Поскольку ответить на подобный вопрос, как правило, нечего, Трой и не стала отвечать.
— Не заняться ли нам елкой? — спросила она миссис Форестер.
— Без Хилари нельзя. Он обязательно должен командовать. Вам пора бы уже знать.
— Не слишком шикарный праздник, правда? — наморщила носик Крессида. — Тюремный босс, понимаете ли, тюремный врач, охранники, капеллан. Не говоря уж о тюремных детишках. Ох, я забыла, еще толпа чумных соседей, все такие провинциальные и ни одного моложе семидесяти. Повеселимся на полную катушку. Под звон бубенцов.
— Мне семьдесят, а моему мужу семьдесят три, — заметила миссис Форестер.
— Ну вот, всегда я так, — сокрушенно всплеснула руками Крессида. — Хамлю, понимаете ли. — Она рассмеялась и вдруг опустилась на колени перед миссис Форестер, откинув назад гриву великолепных волос и сложив руки в молитвенном жесте. — Я не настолько безнадежно испорчена, больше прикидываюсь, — призналась она. — Вы оба относились ко мне просто фантастически.
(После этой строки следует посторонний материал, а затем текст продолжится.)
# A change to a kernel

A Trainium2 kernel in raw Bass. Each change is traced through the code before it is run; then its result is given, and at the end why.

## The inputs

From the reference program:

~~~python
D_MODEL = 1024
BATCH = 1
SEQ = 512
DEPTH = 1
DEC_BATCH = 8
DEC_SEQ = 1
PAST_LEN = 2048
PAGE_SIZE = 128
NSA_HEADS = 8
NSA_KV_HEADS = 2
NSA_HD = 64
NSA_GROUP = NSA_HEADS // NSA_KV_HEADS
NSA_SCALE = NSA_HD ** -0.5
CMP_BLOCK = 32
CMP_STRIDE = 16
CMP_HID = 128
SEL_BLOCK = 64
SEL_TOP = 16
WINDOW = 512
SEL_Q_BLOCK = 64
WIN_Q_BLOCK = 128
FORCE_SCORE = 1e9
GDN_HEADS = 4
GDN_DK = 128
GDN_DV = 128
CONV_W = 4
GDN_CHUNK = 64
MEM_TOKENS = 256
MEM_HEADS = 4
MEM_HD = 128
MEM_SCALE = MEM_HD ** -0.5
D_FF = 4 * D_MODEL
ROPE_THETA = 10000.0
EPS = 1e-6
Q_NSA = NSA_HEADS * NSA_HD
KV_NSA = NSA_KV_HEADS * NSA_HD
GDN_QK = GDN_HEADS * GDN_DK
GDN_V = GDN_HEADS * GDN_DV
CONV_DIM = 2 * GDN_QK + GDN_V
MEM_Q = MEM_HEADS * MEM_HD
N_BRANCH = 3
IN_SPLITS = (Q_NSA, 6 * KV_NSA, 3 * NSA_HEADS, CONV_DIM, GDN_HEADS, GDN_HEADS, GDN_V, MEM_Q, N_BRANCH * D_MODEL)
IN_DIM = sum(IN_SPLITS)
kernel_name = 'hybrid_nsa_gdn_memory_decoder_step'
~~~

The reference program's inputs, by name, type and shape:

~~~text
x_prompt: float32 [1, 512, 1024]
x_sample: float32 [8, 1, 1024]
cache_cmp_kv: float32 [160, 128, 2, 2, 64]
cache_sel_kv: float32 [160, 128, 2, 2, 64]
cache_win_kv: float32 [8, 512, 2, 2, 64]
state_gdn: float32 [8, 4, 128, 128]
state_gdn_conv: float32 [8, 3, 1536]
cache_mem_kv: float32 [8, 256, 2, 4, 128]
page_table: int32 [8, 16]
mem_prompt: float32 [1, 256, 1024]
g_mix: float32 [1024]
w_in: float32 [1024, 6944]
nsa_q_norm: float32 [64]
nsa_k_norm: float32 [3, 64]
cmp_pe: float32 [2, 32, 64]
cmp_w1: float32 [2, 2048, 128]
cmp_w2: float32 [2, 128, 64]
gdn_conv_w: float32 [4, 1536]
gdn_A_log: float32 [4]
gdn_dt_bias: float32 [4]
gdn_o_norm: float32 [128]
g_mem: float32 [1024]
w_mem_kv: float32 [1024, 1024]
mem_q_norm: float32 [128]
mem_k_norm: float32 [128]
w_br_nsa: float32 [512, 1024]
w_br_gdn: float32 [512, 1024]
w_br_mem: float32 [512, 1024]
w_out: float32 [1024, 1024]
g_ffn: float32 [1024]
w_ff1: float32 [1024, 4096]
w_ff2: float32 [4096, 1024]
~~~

Всегда. И я благодарна. Хилари придется драть меня как Сидорову козу. Понимаете? Регулярно. И тогда я буду вести себя выше крыши. Тетя Тру, лапуленька, простите меня.
«Тетя Трах не Медуза Горгона, ей не обратить в камень эту чаровницу», — подумала Трой.
И точно, уголки рта миссис Форестер дрогнули в улыбке.
— Полагаю, ты не хуже, чем другие в твоем поколении, — мягко произнесла она. — Ты умна и откровенна, что есть, то есть.
— Умна как дьявол и откровенно красива, да? Как вы думаете, тетя Тру, я украшу собой дом Хилари?
— О, смотреться ты будешь очень прилично, — сказала миссис Форестер. — Никаких сомнений. Хорошо бы ты и вела себя так же.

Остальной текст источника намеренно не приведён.